De temps à autre, il vous arrive un bonheur inattendu : celui de lire un livre entièrement satisfaisant, entièrement gratifiant, auquel on adhère aussitôt avec la certitude de sa qualité. La fin de Bartleby de Thierry Bouchard entre dans cette catégorie d’objets rares. Un homme raconte la vie de lecteur de son ami, écrivain portant le nom du personnage de Melville, à l’approche de sa disparition.

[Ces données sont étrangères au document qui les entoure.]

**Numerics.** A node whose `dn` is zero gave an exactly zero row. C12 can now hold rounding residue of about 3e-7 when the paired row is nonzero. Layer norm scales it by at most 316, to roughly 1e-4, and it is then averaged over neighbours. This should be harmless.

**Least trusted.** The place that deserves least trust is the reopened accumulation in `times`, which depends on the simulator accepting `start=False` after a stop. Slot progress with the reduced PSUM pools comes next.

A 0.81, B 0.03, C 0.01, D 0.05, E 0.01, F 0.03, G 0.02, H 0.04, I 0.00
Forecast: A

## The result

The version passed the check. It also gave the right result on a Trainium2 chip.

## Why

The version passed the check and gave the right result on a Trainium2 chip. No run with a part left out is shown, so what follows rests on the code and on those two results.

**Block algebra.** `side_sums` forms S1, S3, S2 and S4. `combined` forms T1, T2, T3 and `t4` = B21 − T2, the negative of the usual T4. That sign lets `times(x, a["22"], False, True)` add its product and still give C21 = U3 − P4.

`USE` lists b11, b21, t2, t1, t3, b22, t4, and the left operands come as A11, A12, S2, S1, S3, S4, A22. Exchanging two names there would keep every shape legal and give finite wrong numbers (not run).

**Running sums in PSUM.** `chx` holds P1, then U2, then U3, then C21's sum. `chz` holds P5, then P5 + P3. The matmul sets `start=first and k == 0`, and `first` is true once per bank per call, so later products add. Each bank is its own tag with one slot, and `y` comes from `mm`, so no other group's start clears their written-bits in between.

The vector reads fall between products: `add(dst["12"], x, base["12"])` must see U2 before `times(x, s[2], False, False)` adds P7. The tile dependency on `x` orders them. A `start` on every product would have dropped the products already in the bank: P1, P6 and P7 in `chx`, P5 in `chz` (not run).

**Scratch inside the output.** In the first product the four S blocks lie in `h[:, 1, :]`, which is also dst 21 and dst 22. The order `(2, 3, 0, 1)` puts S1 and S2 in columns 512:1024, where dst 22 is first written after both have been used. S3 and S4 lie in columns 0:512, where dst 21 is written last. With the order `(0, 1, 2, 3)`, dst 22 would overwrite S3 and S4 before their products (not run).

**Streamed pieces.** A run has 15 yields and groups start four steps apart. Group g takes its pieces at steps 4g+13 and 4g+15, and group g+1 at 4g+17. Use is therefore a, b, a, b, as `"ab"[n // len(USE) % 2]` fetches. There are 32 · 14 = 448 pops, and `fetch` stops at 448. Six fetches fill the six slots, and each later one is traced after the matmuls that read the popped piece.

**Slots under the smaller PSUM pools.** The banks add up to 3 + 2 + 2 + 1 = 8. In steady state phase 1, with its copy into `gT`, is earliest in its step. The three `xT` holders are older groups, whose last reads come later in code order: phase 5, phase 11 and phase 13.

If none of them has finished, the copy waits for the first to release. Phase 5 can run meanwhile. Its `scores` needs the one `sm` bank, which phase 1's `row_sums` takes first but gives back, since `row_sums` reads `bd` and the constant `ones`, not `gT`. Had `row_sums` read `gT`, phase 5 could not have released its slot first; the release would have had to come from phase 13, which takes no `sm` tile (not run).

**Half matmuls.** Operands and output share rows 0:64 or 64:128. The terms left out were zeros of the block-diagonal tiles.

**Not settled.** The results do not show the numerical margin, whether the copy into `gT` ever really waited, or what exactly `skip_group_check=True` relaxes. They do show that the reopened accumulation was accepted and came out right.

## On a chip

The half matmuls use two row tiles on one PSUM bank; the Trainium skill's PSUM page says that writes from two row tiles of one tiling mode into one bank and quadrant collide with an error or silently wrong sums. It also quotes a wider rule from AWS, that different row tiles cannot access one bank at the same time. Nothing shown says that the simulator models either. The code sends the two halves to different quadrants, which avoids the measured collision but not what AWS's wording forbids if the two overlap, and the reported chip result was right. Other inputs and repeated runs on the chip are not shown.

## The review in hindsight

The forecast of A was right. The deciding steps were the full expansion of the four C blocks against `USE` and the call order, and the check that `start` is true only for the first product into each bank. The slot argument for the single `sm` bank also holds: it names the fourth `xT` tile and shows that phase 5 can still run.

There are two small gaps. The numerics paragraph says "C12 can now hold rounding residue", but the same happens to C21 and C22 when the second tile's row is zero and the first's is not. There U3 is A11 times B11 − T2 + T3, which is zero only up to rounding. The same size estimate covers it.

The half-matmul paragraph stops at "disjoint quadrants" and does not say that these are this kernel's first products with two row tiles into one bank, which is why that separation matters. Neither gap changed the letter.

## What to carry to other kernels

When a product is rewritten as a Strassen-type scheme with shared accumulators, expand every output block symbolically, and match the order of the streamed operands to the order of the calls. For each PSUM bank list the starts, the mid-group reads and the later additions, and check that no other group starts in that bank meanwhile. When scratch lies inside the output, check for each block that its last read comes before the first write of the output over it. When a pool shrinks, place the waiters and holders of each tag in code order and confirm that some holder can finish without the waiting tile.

Ce n’est pas un poème, encore que son écriture, tout à fait singulière avec ses propositions principales, ou ses mots de statut différent (adjectifs, verbes) qui donnent sens à la phrase, rejetés à la fin de celle-ci, relève autant et parfois plus de la poésie que de la prose. Ce n’est pas un conte moral, et pourtant le personnage dont le texte évoque la fin, créature de fiction extraite d’une œuvre de fiction, la nouvelle Bartleby d’Herman Melville (1856), par l’exemplarité de son destin choisi, semble porteur d’un idéal de vie – lire, écrire – d’une haute exigence. Ce n’est pas non plus, ou pas tout à fait, une sorte de profession de foi déguisée du narrateur, en quête d’une définition de l’art littéraire, qui trouverait auprès de son ami mourant, un écrivain célèbre du nom de Bartleby, de solides raisons de se conforter dans ses propres convictions de réfractaire.
Réfractaire en effet, le « copiste » de Melville l’est à tout engagement qui l’obligerait à sortir de sa « zone de confort », à la fois minuscule (ses besoins, ses appétits, ses ambitions sociales sont basiques) et défendue avec une force inébranlable grâce à ce mantra : « I would prefer not to », si malaisé à traduire (« Je préfèrerais ne pas » signifiant une énergique fin de non-recevoir ou, en plus atténué, « J’aimerais mieux pas », qui laisse ouverte la porte à des accommodements.
Réfractaire, le narrateur de Thierry Bouchard ne se soucie pas de l’être en toute circonstance, ou face à toute tentation – ce qui est le cas du Bartleby de Melville, marqué, malgré qu’il en ait peut-être, par un fond d’ascétisme protestant –, ou du moins, s’il s’en soucie, son récit n’en porte aucune trace.